* PROBLEM REQUIREMENTS
All lines below containing the string "were" are to be copied.

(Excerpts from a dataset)
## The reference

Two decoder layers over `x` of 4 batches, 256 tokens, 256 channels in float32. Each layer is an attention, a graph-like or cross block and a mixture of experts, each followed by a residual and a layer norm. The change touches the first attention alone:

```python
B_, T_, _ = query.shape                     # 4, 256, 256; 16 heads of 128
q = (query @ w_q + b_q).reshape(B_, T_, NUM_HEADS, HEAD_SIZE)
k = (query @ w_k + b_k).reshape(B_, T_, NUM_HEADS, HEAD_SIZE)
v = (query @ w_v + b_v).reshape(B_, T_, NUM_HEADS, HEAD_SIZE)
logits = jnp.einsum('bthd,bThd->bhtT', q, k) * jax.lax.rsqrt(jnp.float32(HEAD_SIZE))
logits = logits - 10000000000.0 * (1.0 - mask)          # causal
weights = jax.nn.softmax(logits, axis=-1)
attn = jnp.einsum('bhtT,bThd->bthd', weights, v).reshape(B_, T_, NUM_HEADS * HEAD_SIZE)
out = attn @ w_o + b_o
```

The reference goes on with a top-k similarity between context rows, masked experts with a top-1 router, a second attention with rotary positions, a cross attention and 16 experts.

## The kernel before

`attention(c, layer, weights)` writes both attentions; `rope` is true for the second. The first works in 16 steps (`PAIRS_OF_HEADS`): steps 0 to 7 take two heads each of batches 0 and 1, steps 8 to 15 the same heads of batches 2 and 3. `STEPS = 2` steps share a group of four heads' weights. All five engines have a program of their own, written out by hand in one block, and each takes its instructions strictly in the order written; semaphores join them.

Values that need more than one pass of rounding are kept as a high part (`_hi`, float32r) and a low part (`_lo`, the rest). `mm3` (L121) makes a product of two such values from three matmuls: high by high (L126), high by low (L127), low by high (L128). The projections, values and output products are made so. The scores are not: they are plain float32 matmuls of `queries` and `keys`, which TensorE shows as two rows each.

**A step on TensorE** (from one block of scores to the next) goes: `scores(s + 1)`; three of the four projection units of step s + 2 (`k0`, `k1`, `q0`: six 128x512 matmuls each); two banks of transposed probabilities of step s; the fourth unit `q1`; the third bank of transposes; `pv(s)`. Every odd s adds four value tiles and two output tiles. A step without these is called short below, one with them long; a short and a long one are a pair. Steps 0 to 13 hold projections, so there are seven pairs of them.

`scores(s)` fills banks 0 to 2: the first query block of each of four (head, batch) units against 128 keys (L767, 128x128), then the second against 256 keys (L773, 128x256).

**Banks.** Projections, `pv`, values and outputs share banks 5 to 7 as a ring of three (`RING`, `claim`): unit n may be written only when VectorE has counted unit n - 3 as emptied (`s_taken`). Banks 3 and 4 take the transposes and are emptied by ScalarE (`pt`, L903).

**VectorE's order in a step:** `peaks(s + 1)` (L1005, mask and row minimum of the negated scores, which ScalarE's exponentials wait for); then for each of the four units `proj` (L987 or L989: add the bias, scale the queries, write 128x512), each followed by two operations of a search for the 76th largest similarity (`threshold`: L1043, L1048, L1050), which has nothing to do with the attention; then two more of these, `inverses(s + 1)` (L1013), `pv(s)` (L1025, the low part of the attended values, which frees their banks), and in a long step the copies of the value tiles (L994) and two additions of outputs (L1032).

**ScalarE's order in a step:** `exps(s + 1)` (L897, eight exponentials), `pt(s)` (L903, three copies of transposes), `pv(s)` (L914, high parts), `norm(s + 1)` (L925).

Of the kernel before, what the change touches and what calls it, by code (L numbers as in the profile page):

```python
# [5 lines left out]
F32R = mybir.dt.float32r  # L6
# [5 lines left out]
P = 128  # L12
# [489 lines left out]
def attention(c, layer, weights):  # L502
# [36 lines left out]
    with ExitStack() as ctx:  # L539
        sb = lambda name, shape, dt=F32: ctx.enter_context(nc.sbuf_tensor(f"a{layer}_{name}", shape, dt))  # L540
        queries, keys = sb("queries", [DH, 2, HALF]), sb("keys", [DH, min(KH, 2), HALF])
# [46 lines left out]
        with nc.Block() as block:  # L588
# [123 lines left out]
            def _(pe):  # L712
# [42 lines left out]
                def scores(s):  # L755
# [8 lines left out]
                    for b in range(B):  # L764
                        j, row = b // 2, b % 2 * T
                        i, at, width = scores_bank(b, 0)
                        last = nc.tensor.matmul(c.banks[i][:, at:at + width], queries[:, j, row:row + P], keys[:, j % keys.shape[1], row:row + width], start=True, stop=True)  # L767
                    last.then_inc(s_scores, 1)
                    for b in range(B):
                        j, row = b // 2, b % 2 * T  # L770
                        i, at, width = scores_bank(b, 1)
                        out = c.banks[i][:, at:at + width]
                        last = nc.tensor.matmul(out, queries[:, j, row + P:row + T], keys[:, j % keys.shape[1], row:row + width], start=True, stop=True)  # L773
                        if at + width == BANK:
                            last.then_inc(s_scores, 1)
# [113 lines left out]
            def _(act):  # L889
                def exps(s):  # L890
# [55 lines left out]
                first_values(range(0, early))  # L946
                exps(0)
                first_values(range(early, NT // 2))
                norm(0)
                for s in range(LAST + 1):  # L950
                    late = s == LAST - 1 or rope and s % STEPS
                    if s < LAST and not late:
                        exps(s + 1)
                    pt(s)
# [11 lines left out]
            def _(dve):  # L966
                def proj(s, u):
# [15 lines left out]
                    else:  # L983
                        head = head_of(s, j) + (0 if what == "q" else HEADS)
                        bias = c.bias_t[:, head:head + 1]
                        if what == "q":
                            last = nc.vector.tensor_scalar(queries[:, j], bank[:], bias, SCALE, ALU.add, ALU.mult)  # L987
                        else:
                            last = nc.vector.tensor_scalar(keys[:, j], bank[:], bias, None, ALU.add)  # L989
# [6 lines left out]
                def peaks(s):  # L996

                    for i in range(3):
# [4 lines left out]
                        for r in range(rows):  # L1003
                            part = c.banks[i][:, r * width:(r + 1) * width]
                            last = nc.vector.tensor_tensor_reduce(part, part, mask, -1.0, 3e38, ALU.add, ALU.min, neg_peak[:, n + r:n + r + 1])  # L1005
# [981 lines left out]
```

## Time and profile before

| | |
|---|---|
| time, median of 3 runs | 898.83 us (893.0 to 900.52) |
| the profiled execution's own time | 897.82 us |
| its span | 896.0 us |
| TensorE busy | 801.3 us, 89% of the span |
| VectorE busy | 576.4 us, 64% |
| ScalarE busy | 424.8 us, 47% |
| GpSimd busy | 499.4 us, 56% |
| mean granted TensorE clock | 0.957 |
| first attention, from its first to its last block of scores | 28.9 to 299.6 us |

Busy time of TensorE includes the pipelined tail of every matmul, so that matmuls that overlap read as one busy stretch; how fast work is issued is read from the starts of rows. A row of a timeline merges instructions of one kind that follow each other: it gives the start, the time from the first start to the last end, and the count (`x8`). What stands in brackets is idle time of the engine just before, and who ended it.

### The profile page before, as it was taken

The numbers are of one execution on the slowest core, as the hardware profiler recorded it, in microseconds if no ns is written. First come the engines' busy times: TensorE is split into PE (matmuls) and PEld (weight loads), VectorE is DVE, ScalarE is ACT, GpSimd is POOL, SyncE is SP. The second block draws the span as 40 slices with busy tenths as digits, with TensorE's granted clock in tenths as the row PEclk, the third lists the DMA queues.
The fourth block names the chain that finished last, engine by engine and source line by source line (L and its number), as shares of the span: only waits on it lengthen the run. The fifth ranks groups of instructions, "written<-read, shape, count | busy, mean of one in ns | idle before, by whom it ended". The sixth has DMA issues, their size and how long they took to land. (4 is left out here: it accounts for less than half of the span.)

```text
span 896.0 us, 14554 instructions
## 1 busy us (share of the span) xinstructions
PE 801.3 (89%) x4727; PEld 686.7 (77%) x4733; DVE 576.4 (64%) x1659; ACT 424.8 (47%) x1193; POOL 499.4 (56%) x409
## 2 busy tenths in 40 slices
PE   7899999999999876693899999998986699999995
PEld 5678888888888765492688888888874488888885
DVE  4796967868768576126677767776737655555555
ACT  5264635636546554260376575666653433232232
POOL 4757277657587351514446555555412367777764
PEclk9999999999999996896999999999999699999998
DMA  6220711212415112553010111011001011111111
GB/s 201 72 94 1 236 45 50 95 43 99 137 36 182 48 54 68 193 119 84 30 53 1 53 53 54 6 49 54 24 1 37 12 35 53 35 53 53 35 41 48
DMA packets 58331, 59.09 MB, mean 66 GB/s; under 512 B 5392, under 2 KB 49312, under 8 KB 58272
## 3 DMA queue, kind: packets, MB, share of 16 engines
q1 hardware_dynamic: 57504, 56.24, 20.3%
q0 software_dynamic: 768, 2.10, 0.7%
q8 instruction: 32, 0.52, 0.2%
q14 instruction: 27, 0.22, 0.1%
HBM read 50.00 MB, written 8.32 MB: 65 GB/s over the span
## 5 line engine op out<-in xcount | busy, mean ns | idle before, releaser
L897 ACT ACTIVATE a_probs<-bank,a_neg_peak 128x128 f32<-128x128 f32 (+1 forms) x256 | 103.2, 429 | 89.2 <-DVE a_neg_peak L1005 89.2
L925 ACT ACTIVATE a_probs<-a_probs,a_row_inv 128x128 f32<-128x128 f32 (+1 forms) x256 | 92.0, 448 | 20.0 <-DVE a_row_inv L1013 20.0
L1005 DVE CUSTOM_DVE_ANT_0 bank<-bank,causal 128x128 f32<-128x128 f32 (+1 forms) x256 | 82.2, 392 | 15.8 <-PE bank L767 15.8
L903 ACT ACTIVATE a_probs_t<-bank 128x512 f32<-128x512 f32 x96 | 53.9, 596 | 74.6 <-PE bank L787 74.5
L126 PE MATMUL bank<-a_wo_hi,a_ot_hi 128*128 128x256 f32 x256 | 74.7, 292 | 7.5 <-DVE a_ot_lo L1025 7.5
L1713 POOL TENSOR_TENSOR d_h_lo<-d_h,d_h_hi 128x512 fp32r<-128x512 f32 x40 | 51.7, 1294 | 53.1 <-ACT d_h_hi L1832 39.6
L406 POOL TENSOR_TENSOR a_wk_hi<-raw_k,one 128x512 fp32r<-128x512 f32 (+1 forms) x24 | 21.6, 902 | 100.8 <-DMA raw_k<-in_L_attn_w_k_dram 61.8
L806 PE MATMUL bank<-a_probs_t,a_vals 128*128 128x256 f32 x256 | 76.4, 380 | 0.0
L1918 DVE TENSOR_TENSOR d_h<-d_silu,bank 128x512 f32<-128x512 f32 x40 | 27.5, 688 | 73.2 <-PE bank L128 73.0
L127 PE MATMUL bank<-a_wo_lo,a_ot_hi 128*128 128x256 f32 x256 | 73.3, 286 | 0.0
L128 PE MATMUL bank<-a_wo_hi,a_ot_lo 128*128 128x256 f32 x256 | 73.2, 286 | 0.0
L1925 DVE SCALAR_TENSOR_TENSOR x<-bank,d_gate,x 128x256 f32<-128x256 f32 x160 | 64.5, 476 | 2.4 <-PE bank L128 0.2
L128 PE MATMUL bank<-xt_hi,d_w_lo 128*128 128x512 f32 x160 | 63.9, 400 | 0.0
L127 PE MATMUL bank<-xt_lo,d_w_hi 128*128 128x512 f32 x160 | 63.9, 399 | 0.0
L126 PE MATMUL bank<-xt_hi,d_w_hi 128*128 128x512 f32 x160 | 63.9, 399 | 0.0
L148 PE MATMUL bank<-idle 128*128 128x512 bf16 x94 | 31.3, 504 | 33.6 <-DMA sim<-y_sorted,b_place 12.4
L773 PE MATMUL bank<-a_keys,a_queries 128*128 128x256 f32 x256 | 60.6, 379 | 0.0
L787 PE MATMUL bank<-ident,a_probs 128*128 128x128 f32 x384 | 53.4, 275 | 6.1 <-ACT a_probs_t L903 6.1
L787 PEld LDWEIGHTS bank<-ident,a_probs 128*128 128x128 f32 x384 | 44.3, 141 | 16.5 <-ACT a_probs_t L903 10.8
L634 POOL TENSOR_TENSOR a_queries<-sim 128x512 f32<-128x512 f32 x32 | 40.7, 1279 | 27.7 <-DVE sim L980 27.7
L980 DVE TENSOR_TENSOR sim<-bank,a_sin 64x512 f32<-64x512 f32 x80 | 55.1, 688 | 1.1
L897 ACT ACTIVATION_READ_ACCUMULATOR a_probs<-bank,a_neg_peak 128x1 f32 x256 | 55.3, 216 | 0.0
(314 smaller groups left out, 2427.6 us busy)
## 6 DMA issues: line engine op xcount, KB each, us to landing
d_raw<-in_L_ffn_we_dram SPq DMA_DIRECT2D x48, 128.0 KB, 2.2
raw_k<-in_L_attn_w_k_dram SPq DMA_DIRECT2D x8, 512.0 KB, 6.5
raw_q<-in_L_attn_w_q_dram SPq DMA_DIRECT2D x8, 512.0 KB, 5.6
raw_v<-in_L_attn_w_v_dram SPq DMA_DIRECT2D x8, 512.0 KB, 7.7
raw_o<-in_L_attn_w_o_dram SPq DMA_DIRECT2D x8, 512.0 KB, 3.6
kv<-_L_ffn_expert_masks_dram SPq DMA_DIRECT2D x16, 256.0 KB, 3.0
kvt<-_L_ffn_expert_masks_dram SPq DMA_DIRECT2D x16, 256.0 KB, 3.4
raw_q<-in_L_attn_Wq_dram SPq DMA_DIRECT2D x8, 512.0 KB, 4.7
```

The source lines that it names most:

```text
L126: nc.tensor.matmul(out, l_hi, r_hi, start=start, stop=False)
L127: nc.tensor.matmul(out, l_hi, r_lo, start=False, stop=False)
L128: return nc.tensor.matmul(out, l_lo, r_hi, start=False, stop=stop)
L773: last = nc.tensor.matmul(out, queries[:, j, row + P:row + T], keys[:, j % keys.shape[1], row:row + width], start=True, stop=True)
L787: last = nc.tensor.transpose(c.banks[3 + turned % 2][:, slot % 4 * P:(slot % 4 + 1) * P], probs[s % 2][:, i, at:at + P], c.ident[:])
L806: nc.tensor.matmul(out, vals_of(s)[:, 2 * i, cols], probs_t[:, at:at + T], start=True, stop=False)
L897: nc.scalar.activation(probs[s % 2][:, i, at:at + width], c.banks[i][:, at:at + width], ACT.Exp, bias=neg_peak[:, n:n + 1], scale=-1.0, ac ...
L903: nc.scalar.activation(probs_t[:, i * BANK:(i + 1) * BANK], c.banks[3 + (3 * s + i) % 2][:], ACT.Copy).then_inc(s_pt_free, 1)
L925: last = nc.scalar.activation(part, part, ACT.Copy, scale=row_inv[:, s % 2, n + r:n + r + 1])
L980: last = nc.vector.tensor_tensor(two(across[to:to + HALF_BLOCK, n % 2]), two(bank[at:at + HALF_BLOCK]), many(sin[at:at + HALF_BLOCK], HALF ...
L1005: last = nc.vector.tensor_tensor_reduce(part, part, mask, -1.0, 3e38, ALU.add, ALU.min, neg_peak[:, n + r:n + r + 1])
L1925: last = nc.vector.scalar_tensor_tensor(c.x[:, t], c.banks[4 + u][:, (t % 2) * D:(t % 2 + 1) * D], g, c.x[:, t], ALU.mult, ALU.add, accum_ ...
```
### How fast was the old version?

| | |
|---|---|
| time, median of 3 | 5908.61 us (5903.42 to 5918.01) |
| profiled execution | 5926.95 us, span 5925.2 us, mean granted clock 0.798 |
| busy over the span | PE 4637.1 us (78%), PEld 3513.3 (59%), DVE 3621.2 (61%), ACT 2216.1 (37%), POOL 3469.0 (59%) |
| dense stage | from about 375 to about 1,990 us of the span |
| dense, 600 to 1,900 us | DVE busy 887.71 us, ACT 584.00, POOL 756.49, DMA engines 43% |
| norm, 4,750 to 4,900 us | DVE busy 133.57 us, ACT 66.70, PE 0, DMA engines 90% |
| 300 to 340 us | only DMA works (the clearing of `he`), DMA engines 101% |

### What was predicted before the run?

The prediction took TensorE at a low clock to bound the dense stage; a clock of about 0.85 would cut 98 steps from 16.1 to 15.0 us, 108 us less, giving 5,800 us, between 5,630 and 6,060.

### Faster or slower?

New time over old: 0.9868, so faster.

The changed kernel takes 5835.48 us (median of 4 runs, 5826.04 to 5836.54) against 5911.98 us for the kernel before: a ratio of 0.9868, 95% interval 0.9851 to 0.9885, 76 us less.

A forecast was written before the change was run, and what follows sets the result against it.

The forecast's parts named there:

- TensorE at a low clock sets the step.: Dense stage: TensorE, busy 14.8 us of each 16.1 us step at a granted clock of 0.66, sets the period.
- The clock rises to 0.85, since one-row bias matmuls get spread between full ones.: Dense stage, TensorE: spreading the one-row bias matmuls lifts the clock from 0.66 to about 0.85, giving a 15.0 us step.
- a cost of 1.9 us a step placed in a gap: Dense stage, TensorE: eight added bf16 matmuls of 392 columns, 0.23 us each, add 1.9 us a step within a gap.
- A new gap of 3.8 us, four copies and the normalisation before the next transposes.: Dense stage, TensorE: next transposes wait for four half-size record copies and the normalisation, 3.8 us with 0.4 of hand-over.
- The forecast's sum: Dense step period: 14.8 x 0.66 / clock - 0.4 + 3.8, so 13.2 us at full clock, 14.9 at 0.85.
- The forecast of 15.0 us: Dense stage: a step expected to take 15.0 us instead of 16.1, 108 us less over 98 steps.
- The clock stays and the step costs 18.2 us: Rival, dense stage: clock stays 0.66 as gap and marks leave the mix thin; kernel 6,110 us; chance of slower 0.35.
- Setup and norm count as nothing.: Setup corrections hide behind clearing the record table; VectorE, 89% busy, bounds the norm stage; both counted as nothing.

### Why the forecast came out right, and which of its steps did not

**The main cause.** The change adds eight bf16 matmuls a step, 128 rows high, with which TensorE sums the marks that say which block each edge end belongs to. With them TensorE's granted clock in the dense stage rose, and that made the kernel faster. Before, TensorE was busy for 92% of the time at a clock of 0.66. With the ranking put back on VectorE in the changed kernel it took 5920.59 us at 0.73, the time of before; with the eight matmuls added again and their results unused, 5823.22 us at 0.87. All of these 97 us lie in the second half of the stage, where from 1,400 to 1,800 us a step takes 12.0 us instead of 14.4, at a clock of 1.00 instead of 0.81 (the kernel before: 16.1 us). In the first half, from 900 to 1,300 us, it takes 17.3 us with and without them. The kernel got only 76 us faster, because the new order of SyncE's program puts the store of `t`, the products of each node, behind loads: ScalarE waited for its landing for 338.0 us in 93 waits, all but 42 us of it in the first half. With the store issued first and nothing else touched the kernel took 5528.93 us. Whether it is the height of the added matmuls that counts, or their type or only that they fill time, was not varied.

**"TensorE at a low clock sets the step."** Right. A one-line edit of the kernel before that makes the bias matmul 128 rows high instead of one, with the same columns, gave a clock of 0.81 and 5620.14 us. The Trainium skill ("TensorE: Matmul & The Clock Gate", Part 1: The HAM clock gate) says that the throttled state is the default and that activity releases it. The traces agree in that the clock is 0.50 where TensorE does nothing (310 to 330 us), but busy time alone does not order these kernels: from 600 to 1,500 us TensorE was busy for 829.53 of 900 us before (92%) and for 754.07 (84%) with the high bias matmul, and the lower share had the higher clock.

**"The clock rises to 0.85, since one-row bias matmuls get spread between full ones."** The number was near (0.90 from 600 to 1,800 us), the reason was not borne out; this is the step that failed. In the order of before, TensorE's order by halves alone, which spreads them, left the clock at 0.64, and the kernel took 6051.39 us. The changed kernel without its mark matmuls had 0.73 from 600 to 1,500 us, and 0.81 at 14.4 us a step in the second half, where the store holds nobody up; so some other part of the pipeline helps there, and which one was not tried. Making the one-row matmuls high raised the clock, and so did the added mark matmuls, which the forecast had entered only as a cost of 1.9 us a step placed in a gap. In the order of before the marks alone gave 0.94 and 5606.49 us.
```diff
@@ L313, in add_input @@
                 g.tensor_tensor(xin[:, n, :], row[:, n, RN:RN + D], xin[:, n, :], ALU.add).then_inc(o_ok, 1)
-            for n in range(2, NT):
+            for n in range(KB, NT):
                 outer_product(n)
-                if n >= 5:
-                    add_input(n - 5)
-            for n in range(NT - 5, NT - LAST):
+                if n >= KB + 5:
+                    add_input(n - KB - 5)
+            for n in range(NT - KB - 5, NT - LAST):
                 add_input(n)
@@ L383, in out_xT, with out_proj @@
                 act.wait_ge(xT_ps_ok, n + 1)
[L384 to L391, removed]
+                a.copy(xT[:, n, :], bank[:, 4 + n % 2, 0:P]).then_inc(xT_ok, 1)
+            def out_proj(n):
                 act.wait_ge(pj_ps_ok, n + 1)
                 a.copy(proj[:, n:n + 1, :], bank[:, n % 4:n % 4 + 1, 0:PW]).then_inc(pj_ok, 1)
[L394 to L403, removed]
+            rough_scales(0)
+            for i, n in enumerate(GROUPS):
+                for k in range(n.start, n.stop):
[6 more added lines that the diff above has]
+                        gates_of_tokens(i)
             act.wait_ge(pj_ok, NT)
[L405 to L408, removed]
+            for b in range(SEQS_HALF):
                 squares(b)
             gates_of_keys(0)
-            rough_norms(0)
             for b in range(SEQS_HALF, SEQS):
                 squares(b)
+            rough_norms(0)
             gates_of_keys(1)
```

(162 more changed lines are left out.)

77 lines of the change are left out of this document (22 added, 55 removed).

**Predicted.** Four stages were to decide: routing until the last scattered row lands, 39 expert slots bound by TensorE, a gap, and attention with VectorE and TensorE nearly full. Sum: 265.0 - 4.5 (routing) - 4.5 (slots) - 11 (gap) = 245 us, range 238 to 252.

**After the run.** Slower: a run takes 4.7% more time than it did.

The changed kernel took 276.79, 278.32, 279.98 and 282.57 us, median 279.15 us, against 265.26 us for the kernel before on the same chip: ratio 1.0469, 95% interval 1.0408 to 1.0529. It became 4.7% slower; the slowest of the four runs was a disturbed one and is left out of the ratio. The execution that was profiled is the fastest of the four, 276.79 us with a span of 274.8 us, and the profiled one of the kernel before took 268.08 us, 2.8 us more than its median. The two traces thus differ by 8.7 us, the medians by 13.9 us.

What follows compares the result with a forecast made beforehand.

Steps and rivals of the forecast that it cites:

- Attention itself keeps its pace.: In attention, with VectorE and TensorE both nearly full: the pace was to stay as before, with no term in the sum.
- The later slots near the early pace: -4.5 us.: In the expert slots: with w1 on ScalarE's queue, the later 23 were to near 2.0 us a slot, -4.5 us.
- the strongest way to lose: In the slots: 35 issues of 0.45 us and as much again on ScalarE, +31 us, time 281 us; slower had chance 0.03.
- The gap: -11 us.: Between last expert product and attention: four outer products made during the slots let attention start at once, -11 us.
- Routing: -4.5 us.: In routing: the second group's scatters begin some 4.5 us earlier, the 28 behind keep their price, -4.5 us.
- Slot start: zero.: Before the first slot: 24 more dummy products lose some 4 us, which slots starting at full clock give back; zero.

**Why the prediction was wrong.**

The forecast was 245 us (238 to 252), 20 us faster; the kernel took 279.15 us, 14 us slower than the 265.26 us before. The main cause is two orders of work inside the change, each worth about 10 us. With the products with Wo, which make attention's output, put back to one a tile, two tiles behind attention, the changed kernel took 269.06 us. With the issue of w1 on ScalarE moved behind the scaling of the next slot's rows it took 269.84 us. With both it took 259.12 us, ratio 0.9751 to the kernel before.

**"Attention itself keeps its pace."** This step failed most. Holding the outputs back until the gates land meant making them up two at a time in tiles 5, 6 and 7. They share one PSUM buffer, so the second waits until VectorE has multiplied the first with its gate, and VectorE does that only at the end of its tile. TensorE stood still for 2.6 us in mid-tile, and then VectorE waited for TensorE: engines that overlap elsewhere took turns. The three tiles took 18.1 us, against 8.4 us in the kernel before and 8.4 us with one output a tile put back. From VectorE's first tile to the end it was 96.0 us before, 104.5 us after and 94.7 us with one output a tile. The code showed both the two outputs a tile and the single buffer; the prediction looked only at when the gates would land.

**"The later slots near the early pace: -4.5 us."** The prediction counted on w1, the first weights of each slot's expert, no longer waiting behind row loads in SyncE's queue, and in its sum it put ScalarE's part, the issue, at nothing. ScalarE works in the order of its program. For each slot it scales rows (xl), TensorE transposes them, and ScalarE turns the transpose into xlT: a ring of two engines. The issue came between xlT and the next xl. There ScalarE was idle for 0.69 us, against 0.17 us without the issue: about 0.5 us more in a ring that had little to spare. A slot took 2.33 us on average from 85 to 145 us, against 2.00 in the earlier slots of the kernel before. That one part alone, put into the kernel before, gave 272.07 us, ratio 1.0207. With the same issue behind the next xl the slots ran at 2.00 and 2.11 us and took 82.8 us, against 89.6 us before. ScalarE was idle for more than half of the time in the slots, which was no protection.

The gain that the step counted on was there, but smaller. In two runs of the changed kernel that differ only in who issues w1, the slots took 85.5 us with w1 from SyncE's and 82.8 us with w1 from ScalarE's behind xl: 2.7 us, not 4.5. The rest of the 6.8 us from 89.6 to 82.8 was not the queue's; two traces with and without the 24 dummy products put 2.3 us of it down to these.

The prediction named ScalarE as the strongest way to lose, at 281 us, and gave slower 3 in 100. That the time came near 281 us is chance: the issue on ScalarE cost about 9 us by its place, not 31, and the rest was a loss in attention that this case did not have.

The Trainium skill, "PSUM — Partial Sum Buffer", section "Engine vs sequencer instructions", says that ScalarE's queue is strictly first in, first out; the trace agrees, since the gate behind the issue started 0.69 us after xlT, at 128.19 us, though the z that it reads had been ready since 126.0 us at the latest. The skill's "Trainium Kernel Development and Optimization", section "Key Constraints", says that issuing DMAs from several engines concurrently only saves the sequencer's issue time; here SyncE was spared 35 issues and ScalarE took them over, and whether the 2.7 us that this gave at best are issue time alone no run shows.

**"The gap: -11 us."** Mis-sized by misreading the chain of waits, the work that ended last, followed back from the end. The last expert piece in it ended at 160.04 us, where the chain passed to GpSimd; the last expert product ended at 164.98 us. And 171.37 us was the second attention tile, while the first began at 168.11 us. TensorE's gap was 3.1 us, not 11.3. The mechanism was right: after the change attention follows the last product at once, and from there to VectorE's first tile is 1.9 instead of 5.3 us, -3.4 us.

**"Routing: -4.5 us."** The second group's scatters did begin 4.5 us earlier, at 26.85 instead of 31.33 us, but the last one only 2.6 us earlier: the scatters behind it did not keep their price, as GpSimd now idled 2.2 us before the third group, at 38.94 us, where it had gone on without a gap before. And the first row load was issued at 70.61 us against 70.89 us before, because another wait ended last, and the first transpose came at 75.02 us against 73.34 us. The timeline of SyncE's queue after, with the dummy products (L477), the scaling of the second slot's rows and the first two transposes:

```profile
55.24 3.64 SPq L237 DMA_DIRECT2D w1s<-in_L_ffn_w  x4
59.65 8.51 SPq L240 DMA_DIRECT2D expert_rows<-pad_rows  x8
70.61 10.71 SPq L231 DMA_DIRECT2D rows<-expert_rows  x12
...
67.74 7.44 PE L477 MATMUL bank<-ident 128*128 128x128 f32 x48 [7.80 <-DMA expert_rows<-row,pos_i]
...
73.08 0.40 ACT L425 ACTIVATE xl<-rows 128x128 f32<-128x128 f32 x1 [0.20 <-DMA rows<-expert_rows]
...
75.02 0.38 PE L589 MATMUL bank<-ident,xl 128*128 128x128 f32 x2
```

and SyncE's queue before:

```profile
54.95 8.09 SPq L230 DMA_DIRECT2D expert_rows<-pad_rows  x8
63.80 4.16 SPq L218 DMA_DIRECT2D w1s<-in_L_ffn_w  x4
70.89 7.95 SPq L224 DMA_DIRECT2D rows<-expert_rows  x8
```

* RESPONSE AREA
**Predicted.** Four stages were to decide: routing until the last scattered row lands, 39 expert slots bound by TensorE, a gap, and attention with VectorE and TensorE nearly full. Sum: 265.0 - 4.5 (routing) - 4.5 (slots) - 11 (gap) = 245 us, range 238 to 252.
- The later slots near the early pace: -4.5 us.: In the expert slots: with w1 on ScalarE's queue, the later 23 were to near 2.0 us a slot, -4.5 us.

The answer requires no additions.